Block Bitmap: Block Bitmap records which data block in the Data Block has been occupied and which data block has not

is occupied

inode bitmap: Each bit indicates whether an inode is free and available.

i-node table: stores file attributes such as file size, owner, last modification time, etc.

Data area: stores file content

We often say that in file = content + attributes, content and attributes are stored separately in Linux.

Generally speaking, the set of all attributes inside a file is the inode node (128 bytes), and a file corresponds to an inode.

There will be a large number of files in a partition, so there will be a large number of inodes. Therefore, it is necessary to manage all inodes in the group, that is, inode Table.

Storage attributes:

Each inode has its own corresponding number, which also belongs to the attribute id of the corresponding file. We can view the inode number of the file through ls -i.

ls -i

In subsequent accesses, the OS also searches for files or reads content based on the inode number.

Content storage:

After saving the attributes, the next thing to consider is how to store the file content. We save file content through data blocks, so a valid file requires at least 1 data block to save the content.

The data block is in the Data Block, so how do we locate the data block corresponding to the file?

In fact, the index of the data block corresponding to the current file will be stored inside the inode, and then positioned in the Data Block. It can be roughly understood in this way.

struct inode
{<!-- -->
    int number;
    ...//Other file attributes
    int datablocks[NUM];
};

In-depth understanding of file operations:

How to understand inode:

**Only the inode number is recognized in the Linux system. The file name does not exist in the inode of the file. **The file name is provided to the user. How should we understand this relationship?

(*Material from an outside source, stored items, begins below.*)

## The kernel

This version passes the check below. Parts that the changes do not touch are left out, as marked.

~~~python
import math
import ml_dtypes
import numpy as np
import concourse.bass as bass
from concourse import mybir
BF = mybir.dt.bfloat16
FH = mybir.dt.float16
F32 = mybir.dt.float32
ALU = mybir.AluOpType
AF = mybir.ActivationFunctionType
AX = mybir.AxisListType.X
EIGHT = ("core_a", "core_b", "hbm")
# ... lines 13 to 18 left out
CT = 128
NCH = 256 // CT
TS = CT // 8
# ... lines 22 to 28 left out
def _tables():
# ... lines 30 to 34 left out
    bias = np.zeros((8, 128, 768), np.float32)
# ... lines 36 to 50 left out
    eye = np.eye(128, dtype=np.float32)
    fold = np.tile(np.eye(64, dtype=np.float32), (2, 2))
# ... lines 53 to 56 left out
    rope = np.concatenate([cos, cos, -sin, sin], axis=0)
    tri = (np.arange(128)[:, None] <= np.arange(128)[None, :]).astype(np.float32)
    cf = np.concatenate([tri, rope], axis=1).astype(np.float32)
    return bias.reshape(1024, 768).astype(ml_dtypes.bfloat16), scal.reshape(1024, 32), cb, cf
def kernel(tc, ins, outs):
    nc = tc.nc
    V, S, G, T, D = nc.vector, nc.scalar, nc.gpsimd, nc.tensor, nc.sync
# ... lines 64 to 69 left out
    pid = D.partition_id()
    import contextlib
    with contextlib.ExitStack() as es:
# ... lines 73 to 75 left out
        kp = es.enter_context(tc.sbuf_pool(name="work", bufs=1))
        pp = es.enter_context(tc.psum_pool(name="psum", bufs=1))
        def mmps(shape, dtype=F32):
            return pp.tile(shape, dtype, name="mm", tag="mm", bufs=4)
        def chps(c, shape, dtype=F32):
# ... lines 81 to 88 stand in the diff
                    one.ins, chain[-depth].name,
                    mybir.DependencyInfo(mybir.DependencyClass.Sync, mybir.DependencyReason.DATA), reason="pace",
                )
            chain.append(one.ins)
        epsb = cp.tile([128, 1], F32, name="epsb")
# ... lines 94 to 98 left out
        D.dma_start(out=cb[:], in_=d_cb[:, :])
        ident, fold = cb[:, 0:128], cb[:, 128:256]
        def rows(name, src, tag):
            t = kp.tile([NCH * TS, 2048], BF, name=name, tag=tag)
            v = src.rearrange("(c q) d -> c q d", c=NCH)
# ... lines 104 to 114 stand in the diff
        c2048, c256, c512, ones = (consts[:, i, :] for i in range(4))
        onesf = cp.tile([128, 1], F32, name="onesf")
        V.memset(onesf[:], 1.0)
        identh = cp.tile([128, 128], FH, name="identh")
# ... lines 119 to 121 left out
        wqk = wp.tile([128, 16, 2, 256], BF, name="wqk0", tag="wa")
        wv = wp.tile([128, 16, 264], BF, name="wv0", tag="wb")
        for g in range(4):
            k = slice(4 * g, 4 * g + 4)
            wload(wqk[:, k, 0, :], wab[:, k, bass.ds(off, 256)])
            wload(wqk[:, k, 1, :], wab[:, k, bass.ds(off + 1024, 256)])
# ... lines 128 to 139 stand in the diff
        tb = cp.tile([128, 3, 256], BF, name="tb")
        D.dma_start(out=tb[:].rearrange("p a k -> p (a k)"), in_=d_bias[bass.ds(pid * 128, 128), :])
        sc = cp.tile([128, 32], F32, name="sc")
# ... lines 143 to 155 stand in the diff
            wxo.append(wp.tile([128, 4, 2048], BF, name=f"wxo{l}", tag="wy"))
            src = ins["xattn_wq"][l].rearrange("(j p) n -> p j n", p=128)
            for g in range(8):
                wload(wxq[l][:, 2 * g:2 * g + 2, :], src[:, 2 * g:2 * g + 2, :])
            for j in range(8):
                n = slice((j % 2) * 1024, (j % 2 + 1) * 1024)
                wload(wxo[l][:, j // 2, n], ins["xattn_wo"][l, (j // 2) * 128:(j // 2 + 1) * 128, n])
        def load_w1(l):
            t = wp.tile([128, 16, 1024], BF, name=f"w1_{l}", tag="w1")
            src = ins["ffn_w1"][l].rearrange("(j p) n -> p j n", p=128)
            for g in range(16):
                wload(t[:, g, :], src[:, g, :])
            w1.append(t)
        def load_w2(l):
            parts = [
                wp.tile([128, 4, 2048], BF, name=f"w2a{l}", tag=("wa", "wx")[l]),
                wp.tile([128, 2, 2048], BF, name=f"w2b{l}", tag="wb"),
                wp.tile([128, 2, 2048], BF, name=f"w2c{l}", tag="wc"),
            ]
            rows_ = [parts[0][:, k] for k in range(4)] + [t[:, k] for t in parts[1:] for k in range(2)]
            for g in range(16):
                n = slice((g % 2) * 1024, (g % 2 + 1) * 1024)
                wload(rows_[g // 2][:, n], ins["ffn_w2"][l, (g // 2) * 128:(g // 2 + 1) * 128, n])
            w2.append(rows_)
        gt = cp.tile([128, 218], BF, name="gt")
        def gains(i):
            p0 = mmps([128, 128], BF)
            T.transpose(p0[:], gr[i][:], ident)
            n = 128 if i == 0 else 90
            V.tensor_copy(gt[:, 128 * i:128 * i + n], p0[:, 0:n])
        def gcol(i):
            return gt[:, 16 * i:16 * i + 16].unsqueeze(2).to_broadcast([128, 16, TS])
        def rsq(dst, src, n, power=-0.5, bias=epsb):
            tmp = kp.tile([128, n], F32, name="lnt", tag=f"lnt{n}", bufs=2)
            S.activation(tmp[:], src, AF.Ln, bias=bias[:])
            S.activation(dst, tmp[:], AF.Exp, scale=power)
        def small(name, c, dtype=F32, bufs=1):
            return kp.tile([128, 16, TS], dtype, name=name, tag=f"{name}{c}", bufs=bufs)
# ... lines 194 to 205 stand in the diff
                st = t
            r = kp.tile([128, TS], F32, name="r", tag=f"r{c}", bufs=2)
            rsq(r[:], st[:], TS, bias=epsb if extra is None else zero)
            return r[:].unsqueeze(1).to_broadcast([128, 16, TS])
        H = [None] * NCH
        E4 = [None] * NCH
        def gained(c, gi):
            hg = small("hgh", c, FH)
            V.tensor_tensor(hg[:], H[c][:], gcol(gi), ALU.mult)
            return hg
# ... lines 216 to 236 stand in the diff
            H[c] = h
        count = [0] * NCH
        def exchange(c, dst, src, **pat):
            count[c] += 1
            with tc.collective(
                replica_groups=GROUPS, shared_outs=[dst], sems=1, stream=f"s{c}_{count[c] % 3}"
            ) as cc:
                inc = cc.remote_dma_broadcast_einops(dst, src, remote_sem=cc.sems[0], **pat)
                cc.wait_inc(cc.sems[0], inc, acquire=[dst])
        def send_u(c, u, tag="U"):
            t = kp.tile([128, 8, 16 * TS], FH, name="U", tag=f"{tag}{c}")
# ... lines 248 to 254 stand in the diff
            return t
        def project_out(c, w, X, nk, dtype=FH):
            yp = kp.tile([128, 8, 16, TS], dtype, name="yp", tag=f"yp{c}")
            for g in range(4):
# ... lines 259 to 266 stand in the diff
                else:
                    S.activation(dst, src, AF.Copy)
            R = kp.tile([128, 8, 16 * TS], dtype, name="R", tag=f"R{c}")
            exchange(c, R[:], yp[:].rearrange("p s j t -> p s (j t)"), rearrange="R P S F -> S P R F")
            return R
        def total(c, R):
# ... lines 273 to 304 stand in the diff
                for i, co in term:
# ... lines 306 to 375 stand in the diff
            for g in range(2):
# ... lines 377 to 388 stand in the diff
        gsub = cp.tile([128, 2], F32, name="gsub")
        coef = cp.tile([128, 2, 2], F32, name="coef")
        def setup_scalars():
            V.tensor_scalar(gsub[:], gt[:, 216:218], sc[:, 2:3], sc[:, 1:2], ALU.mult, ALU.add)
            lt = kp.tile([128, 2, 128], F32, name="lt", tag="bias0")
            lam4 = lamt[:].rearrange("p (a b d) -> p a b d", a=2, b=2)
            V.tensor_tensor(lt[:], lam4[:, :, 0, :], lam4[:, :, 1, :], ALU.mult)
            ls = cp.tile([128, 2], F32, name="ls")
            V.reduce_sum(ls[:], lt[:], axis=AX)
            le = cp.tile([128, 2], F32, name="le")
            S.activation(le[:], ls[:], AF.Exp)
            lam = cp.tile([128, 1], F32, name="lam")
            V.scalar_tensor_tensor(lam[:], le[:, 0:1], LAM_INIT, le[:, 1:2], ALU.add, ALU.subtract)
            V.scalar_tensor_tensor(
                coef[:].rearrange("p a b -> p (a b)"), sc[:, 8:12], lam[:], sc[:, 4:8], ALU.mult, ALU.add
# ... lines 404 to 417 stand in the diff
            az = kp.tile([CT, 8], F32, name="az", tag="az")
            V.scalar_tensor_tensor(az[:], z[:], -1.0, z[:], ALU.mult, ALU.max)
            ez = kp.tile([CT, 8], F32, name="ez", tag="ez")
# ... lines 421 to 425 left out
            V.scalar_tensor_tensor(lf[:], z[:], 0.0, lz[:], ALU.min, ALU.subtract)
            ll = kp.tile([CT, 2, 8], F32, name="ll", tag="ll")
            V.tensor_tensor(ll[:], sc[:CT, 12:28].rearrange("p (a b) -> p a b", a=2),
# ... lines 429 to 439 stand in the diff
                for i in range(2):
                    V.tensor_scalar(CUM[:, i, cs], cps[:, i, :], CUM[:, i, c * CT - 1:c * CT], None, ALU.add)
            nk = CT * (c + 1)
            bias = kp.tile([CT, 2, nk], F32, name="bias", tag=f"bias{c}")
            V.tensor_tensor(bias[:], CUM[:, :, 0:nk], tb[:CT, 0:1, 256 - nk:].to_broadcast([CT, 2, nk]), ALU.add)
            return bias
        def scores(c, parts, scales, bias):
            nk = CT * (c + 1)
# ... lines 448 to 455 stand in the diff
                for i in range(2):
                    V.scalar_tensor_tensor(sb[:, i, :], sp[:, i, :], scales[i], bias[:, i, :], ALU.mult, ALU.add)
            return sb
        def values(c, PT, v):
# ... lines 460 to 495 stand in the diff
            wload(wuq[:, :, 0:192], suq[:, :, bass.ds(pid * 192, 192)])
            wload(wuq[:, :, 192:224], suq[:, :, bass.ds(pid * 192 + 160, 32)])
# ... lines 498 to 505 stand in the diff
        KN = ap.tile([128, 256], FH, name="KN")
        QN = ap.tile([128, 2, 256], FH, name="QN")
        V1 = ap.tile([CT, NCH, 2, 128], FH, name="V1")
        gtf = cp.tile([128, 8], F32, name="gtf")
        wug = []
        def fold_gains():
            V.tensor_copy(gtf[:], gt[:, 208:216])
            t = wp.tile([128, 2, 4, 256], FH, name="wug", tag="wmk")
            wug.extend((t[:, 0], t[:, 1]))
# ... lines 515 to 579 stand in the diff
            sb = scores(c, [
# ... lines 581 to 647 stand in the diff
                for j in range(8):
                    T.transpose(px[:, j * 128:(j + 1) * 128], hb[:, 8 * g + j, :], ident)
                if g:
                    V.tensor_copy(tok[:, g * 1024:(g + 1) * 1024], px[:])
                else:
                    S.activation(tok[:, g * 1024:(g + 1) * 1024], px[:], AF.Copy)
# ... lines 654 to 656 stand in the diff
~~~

After creating a directory file, we can observe that the directory file also has its own inode number. So what data is stored in the directory?

In fact, what is stored in the data block of the directory is the mapping relationship between the file name and the file inode number in the directory, and the two are the key values of each other.

Therefore, any file should be inside a directory.

At the same time, inode can be used to determine grouping. Inode number is only valid in one partition and cannot cross partitions. (Starting position of group + position of bitmap)

Create a new file:

Stored properties
The kernel first finds a free i-node (here 263466). The kernel records file information into it.
Storing data
The file needs to be stored in three disk blocks, and the kernel finds three free blocks: 300, 500, and 800. The first block of data in the kernel buffer
Copy to 300, copy the next block to 500, and so on.
record allocation
The file contents are stored in order 300, 500, 800. The kernel records the above block list in the disk distribution area on the inode.
Add filename to directory
The new file name is abc. How does Linux record this file in the current directory? The kernel adds entry (263466, abc) to the directory file
pieces. The correspondence between the file name and the inode connects the file name to the file’s content and attributes.

Delete a file:

To delete a file, you only need to modify two bitmaps to free up the space, and it will be overwritten and written directly next time

File access:

When we access the file:

First, find the inode number corresponding to the input file name in the current directory.
A directory must belong to a partition. Find the corresponding group in the partition based on the number, and find the inode of the file in the inode table of the group.
By associating the inode with the corresponding Data Block, the relevant data is found, and other operations are performed according to the command.

How to store large files

If we directly use the array inside the inode to directly index the content in the Data Block, assuming that an array can store NUM content, does it mean that we can only store files with a maximum size of NUM * 4KB?

The answer is no. We can make the content of the data block pointed to not the direct data, but the numbers of other data blocks, thereby expanding the storage size of the file.

This indexing method is called a secondary index.